Tuesday, April 10, 2007

Screwed.

Yup, I'm screwed.

My external hard drive went kaput.

EVERYTHING. EVERYTHING IS GONE.

MUSIC. PICTURES. MOVIES. DOCUMENTS. MUSIC. PICTURES. MOVIES.

ALL GONE.

Did I just say I'm screwed?

Fuckin' screwed.

Wednesday, March 14, 2007

Of Pen and Paper. Part II.

She wrote back! Rita wrote back!!!!

It just arrived this afternoon and when I got home from work at around 9pm it was displayed prominently on our mail table. I opened it immediately and started reading.


I mailed my letter the day after I wrote my Of Pen and Paper entry. The date on her letter said March 5, 2007, so it took my letter more than a month to reach her. She said 'it has been a long time since I last wrote you. But it doesn't mean that I forgot you. I'm very joyful about your letter.'

Parang gusto kong umiyak nung pagkabasa ko 'yun.

She also sent a picture. Sorry, it's blurry because my scanner is busted so I had to use my phone to take the pic. The little boy beside Argo, her dog (who is 7 dog-years old now), is Karlis (her son! Ang gwapo!) who just turned 4 last January 11. Her mom and dad have retired enjoying their 4 grandchildren. Rita passed her medical exam and she's now working as a nurse in P. Stradiva Hospital in their Neurovasculary and Neuroncology department. She's now a Ph. D. student and will defend her doctoral thesis in engineering sciences 2-3 years from now. She says she doesn't have internet yet but will send an email my way once she has it in their home.

Wow. I can't wipe away the silly smile on my lips. I am truly happy for her and relieved she's doing sooooo well, and her family, too.



Thanks everyone for hoping with me! It was well worth the wait really.

I'm glad that I took the time to write her and, well, sort of renew our friendship.This is definitely a bond worth keeping.

Sunday, February 25, 2007

A year after saying goodbye...

Yes, I'm still in love.

Demmet. *drives a stake through heart*

*sigh*

Gusto ko nang dumating yung araw na iisipin ko na lang ----

"What the fuck was I thinking?!"

That'll be the day.

For now, I still love him.
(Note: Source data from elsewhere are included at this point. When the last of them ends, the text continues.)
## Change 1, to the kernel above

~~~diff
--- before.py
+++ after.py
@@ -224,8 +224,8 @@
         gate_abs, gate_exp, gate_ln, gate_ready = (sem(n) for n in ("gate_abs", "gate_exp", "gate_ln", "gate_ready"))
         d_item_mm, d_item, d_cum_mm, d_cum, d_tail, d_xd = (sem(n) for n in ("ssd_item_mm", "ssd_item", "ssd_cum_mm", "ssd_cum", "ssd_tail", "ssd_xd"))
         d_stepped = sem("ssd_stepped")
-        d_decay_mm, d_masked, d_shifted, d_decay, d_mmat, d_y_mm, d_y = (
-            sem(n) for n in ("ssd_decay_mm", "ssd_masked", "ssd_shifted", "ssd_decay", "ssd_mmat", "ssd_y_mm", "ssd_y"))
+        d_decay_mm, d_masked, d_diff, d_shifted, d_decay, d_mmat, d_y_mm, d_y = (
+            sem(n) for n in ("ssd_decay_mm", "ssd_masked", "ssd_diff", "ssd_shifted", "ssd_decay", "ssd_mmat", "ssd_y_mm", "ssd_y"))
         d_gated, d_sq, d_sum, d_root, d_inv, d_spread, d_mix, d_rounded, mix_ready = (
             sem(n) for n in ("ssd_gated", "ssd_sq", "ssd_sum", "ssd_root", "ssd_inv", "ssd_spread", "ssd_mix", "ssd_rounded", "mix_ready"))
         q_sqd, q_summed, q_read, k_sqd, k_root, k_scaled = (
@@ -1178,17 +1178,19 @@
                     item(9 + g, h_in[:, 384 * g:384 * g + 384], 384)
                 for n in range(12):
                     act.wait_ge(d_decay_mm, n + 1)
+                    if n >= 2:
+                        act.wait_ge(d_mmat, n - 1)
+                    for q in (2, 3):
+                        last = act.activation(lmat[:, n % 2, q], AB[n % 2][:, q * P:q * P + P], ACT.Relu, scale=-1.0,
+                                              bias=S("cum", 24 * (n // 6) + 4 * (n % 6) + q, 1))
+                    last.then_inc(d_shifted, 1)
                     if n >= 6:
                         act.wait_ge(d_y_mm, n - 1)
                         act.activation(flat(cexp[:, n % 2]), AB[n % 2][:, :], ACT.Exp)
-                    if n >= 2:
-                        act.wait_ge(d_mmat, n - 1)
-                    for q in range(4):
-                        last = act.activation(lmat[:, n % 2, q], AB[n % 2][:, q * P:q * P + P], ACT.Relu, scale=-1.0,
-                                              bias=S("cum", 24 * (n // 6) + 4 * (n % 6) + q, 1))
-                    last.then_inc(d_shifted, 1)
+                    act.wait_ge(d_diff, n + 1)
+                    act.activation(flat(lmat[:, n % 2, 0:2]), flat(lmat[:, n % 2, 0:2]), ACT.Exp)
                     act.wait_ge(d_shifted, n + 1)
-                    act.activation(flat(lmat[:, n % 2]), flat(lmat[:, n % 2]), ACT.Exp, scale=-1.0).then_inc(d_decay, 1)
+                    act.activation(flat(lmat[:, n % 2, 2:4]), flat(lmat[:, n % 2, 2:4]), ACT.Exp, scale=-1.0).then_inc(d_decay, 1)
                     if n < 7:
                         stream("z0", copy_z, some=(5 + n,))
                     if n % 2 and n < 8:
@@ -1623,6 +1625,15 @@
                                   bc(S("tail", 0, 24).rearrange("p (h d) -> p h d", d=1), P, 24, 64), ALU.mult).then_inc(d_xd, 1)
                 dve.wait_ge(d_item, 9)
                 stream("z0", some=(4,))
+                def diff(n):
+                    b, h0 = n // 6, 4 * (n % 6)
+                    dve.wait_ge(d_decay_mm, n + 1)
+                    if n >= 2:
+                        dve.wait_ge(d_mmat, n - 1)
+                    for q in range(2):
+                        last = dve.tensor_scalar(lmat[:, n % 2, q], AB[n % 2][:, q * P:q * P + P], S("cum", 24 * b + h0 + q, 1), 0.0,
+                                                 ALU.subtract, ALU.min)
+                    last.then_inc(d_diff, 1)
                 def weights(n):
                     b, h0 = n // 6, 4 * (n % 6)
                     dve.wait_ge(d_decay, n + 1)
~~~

And it's killing me.

Monday, January 29, 2007

Of Pen and Paper.

I had free time over the weekend so I decided to clean up my desk drawers. As I was sorting through the countless receipts, meaningless post-it notes, and funny-smelling stationaries I've collected since I was in grade school, I came upon Rita's last letter which I haven't been able to reply to.

Just to make things clear: Rita was, well, is my Latvian pen pal. Yes, PEN PAL. Haha.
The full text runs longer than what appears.